* **What you have to do**
Exactly as they appear below, repeat the lines from the one with "x = -7.109e-05" through the one with "H, A), dtype=jnp.float32)", and no others.

* **Given information**
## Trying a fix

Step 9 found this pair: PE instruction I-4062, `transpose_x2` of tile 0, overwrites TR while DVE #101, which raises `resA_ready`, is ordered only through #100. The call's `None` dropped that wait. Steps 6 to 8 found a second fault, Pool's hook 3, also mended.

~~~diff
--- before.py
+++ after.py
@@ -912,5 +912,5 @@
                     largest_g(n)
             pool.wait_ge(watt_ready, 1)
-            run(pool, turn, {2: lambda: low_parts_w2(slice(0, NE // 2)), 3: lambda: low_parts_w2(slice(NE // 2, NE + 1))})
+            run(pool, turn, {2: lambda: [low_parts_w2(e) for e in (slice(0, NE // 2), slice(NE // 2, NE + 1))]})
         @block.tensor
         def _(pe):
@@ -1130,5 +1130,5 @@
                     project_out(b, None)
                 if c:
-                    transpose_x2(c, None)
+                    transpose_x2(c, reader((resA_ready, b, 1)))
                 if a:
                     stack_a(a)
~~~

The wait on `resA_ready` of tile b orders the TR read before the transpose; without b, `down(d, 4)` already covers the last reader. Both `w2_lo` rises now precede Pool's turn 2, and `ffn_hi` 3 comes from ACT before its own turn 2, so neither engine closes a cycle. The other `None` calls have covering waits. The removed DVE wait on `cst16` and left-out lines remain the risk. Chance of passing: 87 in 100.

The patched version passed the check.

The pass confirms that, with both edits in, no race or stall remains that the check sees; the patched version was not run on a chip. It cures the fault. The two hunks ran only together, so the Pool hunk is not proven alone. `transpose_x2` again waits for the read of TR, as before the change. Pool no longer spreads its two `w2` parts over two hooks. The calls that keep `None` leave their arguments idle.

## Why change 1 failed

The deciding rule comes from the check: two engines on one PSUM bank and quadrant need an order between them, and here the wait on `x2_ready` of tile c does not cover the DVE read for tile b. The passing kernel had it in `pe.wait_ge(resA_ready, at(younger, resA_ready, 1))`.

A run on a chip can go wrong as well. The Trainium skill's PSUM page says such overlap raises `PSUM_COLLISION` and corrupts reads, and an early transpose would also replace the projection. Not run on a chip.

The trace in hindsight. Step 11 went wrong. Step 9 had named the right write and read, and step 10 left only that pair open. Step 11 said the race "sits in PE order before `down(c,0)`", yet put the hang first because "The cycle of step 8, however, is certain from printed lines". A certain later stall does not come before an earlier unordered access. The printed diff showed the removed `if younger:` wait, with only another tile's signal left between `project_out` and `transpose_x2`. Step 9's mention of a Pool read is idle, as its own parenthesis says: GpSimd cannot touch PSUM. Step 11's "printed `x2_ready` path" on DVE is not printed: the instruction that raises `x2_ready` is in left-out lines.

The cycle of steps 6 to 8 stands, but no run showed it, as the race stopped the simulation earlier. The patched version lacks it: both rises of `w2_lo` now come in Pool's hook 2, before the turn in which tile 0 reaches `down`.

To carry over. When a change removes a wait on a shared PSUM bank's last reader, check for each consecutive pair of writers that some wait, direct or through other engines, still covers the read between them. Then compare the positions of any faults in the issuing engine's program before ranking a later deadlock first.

--

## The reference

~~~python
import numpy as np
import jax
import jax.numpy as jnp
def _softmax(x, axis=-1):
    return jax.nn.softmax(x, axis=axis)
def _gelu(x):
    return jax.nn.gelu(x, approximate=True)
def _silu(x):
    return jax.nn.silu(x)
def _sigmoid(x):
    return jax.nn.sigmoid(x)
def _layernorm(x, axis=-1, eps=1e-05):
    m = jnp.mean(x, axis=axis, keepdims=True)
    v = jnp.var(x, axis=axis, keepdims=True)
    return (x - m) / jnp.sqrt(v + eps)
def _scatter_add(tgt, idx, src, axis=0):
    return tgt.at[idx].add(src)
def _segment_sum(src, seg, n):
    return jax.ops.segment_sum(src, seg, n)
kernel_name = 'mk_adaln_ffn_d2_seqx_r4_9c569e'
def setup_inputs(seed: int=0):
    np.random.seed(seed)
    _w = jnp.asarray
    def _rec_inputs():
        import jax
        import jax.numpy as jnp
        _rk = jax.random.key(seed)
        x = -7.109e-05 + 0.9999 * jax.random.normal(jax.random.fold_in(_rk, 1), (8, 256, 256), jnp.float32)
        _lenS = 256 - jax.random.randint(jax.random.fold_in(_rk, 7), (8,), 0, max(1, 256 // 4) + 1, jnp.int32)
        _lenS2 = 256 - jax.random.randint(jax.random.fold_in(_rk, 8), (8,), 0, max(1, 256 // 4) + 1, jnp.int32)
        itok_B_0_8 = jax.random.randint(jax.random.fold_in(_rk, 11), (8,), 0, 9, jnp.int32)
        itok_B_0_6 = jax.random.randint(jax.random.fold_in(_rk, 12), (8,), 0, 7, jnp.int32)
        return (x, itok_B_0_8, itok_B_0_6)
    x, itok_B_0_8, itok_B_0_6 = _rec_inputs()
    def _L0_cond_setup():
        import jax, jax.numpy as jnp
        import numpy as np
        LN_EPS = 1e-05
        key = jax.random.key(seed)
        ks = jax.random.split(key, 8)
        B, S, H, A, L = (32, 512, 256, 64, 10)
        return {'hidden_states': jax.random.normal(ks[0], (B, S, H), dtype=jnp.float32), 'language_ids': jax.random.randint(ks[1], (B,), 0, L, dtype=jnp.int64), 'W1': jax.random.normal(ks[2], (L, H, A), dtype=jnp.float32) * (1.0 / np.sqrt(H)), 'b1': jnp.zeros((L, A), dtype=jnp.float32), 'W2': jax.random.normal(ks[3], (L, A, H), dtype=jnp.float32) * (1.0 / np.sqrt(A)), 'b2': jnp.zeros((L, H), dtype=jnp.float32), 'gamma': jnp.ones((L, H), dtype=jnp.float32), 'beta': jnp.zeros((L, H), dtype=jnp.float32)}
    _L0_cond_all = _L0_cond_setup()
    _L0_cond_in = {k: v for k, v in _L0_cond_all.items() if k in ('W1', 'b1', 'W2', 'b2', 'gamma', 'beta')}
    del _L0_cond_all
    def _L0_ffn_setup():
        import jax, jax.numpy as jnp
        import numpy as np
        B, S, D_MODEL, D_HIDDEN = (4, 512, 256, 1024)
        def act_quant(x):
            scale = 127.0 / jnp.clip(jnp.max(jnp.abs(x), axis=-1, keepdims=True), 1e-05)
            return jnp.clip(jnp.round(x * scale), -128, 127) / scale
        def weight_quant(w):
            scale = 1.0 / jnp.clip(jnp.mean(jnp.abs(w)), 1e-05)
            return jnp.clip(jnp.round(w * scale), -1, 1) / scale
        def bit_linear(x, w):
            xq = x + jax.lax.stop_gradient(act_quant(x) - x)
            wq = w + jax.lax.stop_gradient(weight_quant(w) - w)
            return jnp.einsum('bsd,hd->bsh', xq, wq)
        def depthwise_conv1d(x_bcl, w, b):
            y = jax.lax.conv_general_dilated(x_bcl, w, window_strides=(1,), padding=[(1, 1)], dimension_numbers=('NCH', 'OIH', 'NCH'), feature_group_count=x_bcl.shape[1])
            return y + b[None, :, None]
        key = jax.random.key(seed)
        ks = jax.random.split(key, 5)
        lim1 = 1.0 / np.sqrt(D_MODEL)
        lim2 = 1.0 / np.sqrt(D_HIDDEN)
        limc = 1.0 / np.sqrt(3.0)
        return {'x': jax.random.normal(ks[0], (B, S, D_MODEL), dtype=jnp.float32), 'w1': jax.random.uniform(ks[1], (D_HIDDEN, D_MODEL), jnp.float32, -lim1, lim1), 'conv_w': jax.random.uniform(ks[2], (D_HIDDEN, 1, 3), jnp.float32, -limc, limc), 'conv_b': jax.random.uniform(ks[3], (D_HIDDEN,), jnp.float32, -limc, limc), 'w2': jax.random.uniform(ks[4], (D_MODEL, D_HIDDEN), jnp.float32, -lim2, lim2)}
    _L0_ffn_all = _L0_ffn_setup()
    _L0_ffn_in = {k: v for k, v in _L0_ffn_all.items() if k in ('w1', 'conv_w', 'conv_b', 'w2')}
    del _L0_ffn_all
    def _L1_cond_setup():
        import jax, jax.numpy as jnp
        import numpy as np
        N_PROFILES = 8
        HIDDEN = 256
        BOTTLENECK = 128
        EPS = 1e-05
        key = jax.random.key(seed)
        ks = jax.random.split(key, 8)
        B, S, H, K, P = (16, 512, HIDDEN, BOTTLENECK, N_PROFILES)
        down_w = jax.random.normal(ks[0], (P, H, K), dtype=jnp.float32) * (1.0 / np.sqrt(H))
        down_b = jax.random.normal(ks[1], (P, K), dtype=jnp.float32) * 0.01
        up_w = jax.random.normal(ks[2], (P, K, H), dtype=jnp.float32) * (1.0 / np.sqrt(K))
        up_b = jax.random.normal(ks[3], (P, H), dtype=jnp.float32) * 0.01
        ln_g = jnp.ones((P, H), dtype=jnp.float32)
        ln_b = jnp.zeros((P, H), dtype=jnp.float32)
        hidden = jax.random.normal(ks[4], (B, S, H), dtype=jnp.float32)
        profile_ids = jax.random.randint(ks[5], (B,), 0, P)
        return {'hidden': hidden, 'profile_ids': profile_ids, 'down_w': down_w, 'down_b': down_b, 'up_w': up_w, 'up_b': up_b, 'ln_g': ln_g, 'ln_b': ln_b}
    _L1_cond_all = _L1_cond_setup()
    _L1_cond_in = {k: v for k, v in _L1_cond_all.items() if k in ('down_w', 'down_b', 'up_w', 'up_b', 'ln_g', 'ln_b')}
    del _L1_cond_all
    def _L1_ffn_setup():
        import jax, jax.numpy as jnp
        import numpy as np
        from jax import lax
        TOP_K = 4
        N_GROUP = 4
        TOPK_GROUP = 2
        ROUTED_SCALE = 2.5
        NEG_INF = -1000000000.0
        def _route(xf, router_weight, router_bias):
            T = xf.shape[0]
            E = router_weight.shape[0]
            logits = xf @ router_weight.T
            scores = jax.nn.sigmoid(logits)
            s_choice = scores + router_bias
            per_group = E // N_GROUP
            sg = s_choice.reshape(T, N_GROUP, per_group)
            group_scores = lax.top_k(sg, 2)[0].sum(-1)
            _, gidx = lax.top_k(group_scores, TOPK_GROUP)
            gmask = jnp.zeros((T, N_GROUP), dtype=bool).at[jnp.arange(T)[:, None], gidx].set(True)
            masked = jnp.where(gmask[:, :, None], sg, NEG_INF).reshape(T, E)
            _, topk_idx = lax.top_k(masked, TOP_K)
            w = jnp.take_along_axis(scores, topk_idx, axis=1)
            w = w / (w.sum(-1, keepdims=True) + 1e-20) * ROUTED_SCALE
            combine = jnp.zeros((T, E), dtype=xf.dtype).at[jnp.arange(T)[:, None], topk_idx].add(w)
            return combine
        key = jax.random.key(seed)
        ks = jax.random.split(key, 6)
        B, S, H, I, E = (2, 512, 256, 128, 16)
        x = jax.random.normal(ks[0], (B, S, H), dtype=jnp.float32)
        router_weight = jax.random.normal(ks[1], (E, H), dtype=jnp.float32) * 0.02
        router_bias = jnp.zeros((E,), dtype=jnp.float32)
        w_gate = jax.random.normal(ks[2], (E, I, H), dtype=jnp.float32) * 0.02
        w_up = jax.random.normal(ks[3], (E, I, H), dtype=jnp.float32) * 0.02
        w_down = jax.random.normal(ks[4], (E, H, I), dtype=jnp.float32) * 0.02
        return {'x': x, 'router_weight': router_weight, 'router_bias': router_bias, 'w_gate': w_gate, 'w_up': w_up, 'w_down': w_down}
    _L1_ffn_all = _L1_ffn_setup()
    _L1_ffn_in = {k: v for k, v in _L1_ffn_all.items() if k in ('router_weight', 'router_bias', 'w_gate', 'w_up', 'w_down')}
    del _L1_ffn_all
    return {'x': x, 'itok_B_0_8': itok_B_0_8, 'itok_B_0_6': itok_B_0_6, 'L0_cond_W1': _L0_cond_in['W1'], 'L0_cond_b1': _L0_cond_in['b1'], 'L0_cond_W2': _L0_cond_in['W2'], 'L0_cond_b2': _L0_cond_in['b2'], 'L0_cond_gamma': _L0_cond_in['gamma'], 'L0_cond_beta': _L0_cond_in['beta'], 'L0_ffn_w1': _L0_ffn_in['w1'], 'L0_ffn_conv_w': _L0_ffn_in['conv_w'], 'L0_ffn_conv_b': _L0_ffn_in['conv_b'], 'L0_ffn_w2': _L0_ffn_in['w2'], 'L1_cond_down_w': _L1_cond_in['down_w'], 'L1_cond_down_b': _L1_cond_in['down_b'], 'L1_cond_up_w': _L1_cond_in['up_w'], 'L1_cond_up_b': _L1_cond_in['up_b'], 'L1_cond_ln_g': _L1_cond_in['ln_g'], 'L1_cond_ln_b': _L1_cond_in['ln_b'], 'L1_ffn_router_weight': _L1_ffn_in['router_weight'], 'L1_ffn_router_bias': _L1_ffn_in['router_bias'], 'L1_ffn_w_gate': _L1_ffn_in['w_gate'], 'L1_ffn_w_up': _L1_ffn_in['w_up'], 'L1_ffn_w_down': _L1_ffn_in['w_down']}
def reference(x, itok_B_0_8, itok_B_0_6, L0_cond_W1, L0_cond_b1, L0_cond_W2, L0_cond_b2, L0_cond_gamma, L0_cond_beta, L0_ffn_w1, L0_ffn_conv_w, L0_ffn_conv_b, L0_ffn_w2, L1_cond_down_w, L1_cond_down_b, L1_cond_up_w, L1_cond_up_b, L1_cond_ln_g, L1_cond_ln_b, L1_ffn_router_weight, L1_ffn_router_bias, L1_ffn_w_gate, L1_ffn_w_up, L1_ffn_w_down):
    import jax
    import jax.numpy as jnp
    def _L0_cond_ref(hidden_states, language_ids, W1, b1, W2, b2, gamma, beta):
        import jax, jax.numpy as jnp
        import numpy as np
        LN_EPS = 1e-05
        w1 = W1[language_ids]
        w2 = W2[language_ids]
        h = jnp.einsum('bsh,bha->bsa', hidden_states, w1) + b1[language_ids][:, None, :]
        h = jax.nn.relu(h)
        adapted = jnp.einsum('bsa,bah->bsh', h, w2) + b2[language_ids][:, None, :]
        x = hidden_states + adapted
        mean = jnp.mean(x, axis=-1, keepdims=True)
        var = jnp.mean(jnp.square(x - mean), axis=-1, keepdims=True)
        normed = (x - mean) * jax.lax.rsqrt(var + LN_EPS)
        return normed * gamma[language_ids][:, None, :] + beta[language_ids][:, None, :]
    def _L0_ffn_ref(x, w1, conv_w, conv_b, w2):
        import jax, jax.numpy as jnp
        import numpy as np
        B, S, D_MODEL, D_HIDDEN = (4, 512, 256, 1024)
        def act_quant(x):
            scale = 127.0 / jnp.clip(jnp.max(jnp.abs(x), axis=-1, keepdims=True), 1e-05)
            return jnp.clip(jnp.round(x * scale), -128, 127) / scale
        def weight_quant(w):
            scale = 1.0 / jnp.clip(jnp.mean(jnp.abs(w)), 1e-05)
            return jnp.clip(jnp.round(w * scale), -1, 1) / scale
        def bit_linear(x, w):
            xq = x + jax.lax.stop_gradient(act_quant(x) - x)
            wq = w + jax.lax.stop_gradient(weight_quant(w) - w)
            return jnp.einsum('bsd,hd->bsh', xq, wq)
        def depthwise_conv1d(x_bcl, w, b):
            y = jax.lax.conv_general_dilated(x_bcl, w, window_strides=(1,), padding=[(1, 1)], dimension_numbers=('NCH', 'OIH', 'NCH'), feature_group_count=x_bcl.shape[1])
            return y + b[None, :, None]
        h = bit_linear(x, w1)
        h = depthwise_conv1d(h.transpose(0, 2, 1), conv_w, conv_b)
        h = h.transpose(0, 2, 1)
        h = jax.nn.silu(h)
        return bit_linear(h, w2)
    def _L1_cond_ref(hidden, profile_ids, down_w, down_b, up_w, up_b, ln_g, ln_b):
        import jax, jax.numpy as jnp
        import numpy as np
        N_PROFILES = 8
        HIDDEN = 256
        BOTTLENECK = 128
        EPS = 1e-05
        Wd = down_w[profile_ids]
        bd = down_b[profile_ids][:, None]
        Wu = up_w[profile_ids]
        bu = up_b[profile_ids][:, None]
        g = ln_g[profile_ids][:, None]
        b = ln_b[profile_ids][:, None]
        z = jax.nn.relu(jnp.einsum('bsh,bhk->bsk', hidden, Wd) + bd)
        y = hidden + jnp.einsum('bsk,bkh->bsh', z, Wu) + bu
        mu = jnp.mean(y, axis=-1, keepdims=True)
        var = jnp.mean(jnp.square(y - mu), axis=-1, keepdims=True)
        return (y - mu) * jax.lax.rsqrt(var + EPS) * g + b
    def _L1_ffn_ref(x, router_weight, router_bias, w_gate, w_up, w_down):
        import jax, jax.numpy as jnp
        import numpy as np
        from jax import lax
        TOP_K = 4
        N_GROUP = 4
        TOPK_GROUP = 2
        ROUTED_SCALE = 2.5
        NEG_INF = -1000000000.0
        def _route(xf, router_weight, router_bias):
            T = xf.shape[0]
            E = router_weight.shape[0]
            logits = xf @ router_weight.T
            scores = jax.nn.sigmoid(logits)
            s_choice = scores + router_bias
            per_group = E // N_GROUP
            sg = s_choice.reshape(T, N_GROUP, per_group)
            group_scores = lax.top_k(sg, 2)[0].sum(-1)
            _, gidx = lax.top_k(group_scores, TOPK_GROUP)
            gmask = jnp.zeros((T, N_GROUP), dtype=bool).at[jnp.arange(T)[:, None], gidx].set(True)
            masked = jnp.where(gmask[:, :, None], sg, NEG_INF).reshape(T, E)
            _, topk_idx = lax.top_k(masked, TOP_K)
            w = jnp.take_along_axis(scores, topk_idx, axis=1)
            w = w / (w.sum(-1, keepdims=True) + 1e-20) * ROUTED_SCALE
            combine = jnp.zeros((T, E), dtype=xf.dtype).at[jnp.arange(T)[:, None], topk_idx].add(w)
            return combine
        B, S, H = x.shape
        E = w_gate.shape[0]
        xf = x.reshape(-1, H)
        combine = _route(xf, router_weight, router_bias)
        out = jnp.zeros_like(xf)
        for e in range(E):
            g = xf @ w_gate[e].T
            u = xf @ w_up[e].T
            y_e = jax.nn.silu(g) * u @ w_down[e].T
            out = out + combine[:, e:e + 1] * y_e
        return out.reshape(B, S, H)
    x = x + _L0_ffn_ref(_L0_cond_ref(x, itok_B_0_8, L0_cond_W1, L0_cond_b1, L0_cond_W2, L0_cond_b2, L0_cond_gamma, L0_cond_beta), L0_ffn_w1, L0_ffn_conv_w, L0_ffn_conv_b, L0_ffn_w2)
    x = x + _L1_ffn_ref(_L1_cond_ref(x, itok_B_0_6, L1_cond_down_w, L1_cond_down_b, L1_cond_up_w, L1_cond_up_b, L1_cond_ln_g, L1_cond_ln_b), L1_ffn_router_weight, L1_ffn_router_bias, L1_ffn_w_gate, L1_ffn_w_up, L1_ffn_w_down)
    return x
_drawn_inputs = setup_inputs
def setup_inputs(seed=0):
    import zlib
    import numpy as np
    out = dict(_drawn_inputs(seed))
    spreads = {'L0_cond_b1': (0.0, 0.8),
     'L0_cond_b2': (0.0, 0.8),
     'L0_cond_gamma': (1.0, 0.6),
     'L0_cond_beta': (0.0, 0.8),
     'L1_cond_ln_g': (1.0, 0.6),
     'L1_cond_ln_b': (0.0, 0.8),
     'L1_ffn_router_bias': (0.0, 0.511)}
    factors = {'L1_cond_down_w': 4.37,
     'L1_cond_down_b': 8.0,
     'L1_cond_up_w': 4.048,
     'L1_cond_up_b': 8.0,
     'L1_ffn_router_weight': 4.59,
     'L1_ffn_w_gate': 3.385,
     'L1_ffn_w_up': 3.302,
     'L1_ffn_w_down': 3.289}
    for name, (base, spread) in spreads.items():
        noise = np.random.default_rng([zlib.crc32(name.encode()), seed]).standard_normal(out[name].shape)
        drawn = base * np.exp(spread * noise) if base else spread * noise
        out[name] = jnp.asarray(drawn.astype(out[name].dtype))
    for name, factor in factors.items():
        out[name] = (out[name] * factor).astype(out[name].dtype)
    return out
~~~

* * *

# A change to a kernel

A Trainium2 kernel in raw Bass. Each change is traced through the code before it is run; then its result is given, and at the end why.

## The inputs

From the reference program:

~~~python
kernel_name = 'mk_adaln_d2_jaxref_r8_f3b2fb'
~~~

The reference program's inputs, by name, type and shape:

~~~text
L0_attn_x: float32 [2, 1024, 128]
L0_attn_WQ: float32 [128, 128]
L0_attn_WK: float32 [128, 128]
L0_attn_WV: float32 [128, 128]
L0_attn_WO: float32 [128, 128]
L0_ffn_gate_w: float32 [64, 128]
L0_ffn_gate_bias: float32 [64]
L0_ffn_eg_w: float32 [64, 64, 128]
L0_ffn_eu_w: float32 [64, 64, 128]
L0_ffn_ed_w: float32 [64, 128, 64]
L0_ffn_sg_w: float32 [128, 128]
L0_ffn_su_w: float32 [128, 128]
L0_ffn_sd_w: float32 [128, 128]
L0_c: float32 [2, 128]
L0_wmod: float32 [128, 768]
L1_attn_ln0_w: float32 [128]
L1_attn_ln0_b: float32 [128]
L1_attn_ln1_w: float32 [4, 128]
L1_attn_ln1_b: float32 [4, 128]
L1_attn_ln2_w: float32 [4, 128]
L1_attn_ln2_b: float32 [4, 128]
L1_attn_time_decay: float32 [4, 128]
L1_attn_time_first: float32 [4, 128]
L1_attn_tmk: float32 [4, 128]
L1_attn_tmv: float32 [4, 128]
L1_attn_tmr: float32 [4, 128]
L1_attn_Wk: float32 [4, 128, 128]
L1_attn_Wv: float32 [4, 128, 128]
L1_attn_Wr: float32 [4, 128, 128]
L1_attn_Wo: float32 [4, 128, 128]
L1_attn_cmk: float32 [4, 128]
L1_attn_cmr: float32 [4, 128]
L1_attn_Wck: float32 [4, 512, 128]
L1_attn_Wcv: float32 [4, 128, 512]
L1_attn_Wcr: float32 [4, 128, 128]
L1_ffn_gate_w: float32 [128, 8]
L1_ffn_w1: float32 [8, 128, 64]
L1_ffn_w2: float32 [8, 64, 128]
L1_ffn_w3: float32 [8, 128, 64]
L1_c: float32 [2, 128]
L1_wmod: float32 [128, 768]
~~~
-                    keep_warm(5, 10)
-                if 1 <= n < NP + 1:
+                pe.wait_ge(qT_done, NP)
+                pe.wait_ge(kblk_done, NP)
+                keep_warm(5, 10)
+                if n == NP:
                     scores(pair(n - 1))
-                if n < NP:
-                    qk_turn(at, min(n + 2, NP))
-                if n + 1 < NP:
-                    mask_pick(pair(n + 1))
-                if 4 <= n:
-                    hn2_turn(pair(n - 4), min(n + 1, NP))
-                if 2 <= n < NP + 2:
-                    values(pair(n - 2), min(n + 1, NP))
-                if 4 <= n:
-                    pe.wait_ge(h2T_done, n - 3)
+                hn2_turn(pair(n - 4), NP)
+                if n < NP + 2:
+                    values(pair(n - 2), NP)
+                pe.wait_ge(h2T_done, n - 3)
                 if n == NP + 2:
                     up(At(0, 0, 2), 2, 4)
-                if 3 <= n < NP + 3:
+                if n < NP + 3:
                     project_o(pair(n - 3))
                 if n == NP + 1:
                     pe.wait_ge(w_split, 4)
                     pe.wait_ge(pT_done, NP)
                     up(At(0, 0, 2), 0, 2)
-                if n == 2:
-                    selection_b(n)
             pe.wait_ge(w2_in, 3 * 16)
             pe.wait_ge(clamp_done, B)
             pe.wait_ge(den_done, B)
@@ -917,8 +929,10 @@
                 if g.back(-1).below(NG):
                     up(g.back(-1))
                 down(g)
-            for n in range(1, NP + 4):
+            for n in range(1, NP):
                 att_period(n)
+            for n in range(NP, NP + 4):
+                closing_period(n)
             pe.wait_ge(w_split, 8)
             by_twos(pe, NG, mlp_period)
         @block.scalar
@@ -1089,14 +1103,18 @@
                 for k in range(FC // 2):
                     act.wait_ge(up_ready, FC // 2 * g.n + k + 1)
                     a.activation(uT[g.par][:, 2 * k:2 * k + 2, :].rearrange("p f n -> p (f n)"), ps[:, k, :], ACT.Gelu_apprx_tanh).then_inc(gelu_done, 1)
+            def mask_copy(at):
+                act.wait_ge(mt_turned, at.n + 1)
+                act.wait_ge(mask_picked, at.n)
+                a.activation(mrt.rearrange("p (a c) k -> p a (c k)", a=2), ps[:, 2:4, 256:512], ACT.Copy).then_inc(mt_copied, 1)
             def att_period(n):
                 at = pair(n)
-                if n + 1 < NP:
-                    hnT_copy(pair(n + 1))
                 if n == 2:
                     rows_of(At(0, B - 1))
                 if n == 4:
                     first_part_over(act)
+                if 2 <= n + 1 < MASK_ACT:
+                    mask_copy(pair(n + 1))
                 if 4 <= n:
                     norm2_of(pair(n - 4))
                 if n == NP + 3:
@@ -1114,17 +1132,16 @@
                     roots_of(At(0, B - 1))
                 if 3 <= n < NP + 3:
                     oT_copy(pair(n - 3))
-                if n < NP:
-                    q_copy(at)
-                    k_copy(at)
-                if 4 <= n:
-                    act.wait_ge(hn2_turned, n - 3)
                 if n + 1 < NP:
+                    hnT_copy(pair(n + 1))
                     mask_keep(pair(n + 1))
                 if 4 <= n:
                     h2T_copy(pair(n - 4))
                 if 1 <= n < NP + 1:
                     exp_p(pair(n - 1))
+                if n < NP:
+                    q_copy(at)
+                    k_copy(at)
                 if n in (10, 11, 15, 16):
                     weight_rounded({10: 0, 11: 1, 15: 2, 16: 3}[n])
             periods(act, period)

* **The answer**
        x = -7.109e-05 + 0.9999 * jax.random.normal(jax.random.fold_in(_rk, 1), (8, 256, 256), jnp.float32)
        _lenS = 256 - jax.random.randint(jax.random.fold_in(_rk, 7), (8,), 0, max(1, 256 // 4) + 1, jnp.int32)
        _lenS2 = 256 - jax.random.randint(jax.random.fold_in(_rk, 8), (8,), 0, max(1, 256 // 4) + 1, jnp.int32)
        itok_B_0_8 = jax.random.randint(jax.random.fold_in(_rk, 11), (8,), 0, 9, jnp.int32)
        itok_B_0_6 = jax.random.randint(jax.random.fold_in(_rk, 12), (8,), 0, 7, jnp.int32)
        return (x, itok_B_0_8, itok_B_0_6)
    x, itok_B_0_8, itok_B_0_6 = _rec_inputs()
    def _L0_cond_setup():
        import jax, jax.numpy as jnp
        import numpy as np
        LN_EPS = 1e-05
        key = jax.random.key(seed)
        ks = jax.random.split(key, 8)
        B, S, H, A, L = (32, 512, 256, 64, 10)
        return {'hidden_states': jax.random.normal(ks[0], (B, S, H), dtype=jnp.float32), 'language_ids': jax.random.randint(ks[1], (B,), 0, L, dtype=jnp.int64), 'W1': jax.random.normal(ks[2], (L, H, A), dtype=jnp.float32) * (1.0 / np.sqrt(H)), 'b1': jnp.zeros((L, A), dtype=jnp.float32), 'W2': jax.random.normal(ks[3], (L, A, H), dtype=jnp.float32) * (1.0 / np.sqrt(A)), 'b2': jnp.zeros((L, H), dtype=jnp.float32), 'gamma': jnp.ones((L, H), dtype=jnp.float32), 'beta': jnp.zeros((L, H), dtype=jnp.float32)}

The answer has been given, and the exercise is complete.